Given a 3-manifold with coordinates at each point $(x,y,\theta)$. Where $x$ and $y$ are from $\mathbb{R}$ and $\theta$ is from $0..2\pi$.
I would like it to have these (and only) these symmetries:
1) Translation $\hat{T}_{a,b}(x,y,\theta)\rightarrow (x+a,y+b,\theta)$
2) Rotation $\hat{R}_\phi(x,y,\theta) \rightarrow (\cos(\phi)x+\sin(\phi)y, \cos(\phi)y-\sin(\phi)x, \phi+\theta)$
As you can see when it does a rotation around any point, it also translates along the compact direction. (Kind of like rotating a 2D vector field also rotates all the vectors).
Now this seems like the only manifold is $\mathbb{R}^2 \times S_1$. But this would also have the additional symmetries of a rotation without affecting the compact direction and separately a translation in the compact direction.
Is there by chance some of manifold that satisfies this?
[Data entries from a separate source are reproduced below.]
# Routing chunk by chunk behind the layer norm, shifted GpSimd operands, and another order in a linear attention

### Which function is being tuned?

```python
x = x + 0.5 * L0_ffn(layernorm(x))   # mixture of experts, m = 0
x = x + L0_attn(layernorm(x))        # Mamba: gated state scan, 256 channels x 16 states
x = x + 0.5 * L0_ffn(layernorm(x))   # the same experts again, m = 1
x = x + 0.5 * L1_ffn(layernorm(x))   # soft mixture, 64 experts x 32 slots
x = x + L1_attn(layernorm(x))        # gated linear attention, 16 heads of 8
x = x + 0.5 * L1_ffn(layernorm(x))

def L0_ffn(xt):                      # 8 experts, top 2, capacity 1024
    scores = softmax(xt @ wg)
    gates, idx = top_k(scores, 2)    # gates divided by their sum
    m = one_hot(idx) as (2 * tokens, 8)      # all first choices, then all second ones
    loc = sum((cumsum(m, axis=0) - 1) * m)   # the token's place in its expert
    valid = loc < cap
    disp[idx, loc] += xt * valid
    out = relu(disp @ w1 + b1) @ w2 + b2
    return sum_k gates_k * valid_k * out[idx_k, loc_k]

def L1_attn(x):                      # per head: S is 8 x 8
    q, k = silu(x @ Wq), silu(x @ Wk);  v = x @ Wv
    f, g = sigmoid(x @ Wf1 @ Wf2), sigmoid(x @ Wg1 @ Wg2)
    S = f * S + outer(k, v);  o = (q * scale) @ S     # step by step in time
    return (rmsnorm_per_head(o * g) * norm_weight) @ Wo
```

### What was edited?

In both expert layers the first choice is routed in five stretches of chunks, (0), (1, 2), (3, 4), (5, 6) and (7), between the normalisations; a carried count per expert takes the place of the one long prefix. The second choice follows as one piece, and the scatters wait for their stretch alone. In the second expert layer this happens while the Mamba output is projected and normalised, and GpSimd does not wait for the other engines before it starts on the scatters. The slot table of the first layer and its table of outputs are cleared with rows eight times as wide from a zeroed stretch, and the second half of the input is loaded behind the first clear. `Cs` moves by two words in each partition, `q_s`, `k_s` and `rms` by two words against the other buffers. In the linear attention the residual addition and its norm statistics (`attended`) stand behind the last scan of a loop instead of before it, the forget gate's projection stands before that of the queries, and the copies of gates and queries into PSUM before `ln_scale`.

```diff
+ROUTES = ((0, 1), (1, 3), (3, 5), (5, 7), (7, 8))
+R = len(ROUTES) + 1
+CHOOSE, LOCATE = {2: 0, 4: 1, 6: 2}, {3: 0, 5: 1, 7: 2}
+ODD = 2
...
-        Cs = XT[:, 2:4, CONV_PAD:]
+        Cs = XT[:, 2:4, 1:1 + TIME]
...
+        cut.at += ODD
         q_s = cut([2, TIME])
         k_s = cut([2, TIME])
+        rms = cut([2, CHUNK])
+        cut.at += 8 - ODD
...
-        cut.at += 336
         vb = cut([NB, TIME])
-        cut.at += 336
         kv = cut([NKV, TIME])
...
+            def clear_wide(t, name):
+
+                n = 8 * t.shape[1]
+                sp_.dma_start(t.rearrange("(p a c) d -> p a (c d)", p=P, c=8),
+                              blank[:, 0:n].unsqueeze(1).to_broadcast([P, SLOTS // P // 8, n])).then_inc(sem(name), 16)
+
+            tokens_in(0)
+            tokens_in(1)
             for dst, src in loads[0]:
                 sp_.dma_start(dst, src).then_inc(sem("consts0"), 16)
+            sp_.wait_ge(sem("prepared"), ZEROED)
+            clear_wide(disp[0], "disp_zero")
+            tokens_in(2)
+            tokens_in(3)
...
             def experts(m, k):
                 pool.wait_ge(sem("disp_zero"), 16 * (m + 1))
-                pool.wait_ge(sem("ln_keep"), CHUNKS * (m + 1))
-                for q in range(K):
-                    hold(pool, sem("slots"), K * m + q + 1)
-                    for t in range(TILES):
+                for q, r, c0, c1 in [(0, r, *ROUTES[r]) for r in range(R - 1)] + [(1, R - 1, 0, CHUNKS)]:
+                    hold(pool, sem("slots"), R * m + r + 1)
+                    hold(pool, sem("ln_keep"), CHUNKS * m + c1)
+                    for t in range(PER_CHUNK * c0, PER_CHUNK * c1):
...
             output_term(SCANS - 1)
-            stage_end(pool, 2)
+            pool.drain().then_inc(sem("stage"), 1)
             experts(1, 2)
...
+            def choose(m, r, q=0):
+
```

I can't really imagine one. On the other hand, does the symmetry define the manifold? In which case what topology does this define? (Maybe a fibre bundle?)
Edit I have an idea. If $x$ and $y$ are very large but not infinite. Then if we take the $x, y$ plane at $\theta=0$ and match it with the $x, y$ plane at $\theta=2\pi$ with a 360 degree twist. Then match the other sides to make a 3-torus. Perhaps that would work? Well it would work for the middle point, seeing as when you translate down the $\theta$ axis you are doing a 360 degree rotation. Don't think it would work for the rest of the points.